Real Network Helix DNA Server, contains two remotely-exploitable buffer overflows. Versions 11.0.x and 10.0.x are affected. Real released fixes in Helix DNA Server Version 11.1 which can be downloaded at: https://helix-server.helixcommunity.org/2005/devdocs/builds
Nullsoft Winamp contains a buffer overflow vulnerability which allows an attacker to execute code with the permissions of the current user (another reason not to run as Admin). Winamp has fixed the problem in version 5.24
Microsoft's June security patch set is the largest to date, with 12 patches fixing a total of 21 vulnerabilities (of which 12 are critical). One patch MS06-011, which affects Windows XP and Windows 2003, is being re-released. The following resources include information on exploits and patch problems. Please identify patches relevant to your desktops and servers, test and apply critical patches as soon as possible.
- Microsoft Summary List
- Microsoft Security Bulletin, Technet
- eEye Analysis
- SANS listing of exploits
- SANS analysis of MS06-011
Two "critical" bulletins and one "moderate" bulletin regarding vulnerabilities and available patches were announced by Microsoft today: MS06-019 describes vulnerabilities with MS Exchange Server and will be of little interest to *most* of the Tufts support groups. MS06-020 pertains to Macromedia Flash Player and MS06-018 pertains to the MSDTC service; these issues will presumably affect a larger number of users with Windows desktops as well as many servers.
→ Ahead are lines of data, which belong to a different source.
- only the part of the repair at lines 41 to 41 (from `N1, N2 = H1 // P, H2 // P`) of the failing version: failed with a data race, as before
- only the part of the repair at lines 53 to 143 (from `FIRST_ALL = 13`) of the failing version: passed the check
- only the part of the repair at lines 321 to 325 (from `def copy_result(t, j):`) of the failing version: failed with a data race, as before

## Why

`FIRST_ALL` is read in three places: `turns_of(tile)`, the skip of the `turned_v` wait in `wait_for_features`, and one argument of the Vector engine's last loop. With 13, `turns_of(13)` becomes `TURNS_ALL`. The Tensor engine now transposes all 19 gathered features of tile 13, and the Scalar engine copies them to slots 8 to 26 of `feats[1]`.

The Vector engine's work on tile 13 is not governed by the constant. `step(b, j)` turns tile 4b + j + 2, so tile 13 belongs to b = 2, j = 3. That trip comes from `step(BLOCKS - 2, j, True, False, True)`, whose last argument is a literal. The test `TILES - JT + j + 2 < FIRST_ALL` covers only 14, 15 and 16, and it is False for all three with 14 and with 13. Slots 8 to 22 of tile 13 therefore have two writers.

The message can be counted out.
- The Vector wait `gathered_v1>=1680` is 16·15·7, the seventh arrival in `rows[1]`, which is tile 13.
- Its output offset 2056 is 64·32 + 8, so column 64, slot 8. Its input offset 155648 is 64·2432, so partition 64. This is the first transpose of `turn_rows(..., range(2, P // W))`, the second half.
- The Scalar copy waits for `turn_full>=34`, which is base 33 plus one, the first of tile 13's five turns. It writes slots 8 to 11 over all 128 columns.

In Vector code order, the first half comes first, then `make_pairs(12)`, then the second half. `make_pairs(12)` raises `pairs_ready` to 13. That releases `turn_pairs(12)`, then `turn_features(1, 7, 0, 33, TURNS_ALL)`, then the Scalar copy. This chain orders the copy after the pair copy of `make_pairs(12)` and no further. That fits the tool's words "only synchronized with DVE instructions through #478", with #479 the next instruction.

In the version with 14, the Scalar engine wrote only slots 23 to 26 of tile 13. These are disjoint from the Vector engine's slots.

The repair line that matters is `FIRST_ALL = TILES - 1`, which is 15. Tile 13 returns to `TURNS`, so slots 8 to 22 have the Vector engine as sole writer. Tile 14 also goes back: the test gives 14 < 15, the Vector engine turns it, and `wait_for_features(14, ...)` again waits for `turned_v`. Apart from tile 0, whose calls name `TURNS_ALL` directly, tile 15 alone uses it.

Secunia released information on another 0 day vulnerability in Internet Explorer. Secunia reported this to Microsoft in August 2006 and apparently has become inpatient with their patching schedule.
Exploit Code for one of the flaws addressed in Oracle's Quarterly Update has been released on the Internet.
Multiple vulnerabilities have been reported in Ethereal , which can be exploited by malicious people to cause a DoS (Denial of Service) or compromise a vulnerable system. The vulnerabilities affect versions 0.8.5 through 0.10.14. Update to version 0.99 at Ethereal's website.
Apple Computer is looking into reports of seven unpatched flaws in its Mac OS X operating system. The most serious of the flaws lies in the Safari web browser and could be used to remotely compromise a computer. Tom Ferris at Security Protocols discovered the flaws.
Mozilla roled out security fixes for Firefox (1.5.0.2) two weeks ago, Thunderbird (1.5.0.2) and the Mozilla browser suite (1.7.13) this week. This will be the last versionof the browser suite.
-----------------
Critical vulnerabilites in Apple Java Virtual Machine. Apple has released the Java 2 Standard Edition 5.0 Release 4 update, which addresses five flaws in the Java Virtual machine. "The most serious flaw could be exploited to gain access to vulnerable systems. The flaws addressed in the update affect Mac OS X version 10.4.5 and the corresponding server edition."